Would you please return the lines of the entries below starting at the line that has "One step is" and ending at the line that has "## What to carry to other kernels", both included, exactly as they are?

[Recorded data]
>>>>>

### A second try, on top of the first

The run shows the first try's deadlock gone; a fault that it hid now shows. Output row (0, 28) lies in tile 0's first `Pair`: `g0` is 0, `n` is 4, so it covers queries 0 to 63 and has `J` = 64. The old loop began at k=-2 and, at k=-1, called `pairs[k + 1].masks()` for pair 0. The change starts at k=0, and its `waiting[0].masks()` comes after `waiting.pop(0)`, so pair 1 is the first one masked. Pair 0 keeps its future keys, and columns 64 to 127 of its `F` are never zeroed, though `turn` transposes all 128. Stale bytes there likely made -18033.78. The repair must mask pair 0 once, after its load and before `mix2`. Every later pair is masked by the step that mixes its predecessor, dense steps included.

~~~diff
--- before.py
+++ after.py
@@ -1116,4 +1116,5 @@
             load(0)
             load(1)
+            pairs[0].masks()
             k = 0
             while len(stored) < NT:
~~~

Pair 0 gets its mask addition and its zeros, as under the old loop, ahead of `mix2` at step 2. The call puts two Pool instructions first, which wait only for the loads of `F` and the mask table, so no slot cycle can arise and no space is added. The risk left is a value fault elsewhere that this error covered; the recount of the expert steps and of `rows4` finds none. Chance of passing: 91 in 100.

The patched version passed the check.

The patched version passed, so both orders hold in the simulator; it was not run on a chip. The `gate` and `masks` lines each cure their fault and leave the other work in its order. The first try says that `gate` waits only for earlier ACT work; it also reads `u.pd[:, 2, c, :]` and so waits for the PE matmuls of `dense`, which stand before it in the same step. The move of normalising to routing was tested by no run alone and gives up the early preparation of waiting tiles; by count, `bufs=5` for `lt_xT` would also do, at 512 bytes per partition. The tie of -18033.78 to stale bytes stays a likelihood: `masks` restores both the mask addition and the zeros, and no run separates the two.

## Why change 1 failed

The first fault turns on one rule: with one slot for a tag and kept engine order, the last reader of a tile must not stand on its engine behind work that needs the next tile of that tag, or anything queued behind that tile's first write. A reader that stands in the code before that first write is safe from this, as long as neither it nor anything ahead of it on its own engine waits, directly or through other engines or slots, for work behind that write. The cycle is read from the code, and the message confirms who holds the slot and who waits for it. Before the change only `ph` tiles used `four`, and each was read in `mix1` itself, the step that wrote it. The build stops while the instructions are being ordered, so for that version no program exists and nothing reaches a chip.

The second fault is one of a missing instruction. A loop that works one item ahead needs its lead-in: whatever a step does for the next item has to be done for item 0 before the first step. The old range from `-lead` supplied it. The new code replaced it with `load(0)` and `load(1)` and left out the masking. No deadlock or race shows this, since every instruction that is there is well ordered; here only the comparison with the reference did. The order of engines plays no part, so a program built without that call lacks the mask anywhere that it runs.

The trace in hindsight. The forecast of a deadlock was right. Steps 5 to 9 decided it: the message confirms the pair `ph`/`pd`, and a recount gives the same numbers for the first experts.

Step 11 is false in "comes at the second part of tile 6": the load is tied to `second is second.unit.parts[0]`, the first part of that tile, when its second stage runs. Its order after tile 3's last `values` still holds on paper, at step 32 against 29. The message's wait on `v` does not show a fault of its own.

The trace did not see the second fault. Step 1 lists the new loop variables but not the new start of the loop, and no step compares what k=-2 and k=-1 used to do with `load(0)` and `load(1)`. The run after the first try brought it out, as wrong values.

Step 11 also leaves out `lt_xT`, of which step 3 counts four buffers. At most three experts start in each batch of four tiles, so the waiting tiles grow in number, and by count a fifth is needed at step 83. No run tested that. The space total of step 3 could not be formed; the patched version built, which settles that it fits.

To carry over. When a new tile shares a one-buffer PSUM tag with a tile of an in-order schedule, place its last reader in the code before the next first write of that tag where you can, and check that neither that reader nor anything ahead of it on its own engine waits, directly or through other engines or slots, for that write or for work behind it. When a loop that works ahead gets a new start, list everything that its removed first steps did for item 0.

<<<<<
>>>>>

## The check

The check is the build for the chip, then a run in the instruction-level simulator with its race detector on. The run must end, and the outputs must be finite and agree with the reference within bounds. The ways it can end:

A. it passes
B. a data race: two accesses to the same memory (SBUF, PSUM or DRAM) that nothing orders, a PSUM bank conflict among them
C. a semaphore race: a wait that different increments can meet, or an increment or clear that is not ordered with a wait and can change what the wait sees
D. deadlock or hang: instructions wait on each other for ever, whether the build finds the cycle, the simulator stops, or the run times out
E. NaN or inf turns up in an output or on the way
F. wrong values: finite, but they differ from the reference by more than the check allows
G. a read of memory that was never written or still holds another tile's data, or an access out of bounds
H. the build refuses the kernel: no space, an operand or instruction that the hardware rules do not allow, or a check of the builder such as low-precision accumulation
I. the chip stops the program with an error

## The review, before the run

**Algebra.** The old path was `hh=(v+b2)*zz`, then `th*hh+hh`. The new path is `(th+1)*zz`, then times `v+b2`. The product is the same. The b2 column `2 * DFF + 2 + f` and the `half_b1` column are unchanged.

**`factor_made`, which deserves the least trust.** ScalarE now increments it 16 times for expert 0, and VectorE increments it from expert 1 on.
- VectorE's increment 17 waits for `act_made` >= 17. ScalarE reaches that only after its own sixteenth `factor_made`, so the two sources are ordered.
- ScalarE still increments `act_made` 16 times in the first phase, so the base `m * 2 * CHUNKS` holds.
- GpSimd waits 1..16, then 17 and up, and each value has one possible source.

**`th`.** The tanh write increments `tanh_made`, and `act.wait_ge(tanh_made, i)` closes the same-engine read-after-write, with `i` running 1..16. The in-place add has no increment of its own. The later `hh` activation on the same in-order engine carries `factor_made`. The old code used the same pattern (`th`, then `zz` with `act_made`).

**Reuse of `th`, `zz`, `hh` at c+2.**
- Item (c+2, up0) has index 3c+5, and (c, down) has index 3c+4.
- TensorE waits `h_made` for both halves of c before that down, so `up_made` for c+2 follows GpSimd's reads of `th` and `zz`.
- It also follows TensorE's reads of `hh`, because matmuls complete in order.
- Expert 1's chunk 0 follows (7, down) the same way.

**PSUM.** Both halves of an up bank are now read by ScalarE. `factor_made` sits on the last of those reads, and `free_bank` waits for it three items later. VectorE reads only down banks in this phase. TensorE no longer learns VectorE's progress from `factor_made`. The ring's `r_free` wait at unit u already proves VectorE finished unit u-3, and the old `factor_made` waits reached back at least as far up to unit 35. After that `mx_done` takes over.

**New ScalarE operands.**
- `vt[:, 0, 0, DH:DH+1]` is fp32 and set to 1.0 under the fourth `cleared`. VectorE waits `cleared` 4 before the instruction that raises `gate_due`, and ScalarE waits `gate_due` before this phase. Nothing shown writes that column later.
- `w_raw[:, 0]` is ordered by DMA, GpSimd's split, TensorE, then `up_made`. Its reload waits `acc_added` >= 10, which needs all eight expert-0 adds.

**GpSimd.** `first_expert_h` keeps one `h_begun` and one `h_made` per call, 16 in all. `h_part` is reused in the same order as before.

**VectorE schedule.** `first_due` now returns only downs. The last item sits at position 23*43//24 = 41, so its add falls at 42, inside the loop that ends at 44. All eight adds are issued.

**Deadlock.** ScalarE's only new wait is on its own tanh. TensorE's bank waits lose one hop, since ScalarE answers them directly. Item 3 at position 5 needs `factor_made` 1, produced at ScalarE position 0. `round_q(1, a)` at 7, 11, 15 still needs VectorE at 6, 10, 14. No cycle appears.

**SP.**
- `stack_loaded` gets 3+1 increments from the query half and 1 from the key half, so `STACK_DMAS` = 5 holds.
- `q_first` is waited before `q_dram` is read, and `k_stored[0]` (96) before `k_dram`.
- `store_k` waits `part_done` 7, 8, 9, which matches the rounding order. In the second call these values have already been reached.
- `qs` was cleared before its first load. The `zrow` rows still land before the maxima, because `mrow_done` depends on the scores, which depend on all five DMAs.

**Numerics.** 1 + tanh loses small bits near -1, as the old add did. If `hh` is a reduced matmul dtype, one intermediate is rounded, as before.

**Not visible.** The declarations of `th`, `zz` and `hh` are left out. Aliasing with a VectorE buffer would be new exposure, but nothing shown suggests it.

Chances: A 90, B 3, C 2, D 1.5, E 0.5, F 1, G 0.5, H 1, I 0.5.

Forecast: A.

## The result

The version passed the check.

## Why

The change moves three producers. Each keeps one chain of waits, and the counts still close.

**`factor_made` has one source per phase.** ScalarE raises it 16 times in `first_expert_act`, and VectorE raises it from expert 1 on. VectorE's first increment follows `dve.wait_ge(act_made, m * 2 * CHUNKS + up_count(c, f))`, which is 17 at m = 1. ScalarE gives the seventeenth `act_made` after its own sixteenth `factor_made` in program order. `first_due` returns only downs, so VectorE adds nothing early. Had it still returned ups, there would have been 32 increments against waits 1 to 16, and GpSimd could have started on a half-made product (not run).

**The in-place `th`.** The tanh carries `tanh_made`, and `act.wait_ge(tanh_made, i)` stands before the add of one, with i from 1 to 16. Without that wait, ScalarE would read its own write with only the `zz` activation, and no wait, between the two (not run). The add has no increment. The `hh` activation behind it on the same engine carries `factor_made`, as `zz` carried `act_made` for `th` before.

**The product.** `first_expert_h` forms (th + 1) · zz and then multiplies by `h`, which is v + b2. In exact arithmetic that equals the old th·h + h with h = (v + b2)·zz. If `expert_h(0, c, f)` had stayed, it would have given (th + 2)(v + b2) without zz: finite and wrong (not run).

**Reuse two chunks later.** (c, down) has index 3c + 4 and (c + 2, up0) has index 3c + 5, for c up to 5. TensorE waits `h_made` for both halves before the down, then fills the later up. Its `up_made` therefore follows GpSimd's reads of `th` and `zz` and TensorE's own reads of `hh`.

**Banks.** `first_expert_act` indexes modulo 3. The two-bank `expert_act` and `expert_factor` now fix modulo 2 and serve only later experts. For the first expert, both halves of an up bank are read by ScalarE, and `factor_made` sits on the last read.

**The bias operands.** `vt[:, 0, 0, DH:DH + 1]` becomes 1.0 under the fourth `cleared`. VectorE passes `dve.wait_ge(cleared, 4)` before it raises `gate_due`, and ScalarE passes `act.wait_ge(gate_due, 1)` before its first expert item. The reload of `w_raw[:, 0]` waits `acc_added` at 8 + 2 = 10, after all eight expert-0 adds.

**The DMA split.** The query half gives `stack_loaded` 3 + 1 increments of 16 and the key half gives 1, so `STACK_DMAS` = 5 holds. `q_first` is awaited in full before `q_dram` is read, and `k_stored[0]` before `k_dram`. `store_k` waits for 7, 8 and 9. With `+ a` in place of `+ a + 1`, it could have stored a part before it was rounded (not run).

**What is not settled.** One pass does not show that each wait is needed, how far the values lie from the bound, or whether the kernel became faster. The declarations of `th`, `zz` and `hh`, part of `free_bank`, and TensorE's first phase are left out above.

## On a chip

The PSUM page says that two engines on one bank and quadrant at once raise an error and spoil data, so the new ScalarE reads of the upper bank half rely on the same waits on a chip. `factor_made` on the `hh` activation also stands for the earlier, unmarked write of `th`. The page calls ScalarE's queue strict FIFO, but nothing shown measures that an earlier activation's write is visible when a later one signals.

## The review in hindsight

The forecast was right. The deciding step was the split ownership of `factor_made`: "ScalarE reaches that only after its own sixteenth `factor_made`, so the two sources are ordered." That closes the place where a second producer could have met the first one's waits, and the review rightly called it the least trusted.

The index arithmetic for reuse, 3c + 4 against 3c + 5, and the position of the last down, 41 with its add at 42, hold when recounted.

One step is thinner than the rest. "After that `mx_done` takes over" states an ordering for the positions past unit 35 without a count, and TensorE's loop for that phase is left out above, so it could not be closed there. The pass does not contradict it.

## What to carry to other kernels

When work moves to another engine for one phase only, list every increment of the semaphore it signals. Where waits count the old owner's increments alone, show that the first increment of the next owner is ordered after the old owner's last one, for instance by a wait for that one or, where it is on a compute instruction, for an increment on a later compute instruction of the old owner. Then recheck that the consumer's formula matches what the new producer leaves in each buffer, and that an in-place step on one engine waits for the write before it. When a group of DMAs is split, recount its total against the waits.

<<<<<

Response area
One step is thinner than the rest. "After that `mx_done` takes over" states an ordering for the positions past unit 35 without a count, and TensorE's loop for that phase is left out above, so it could not be closed there. The pass does not contradict it.

## What to carry to other kernels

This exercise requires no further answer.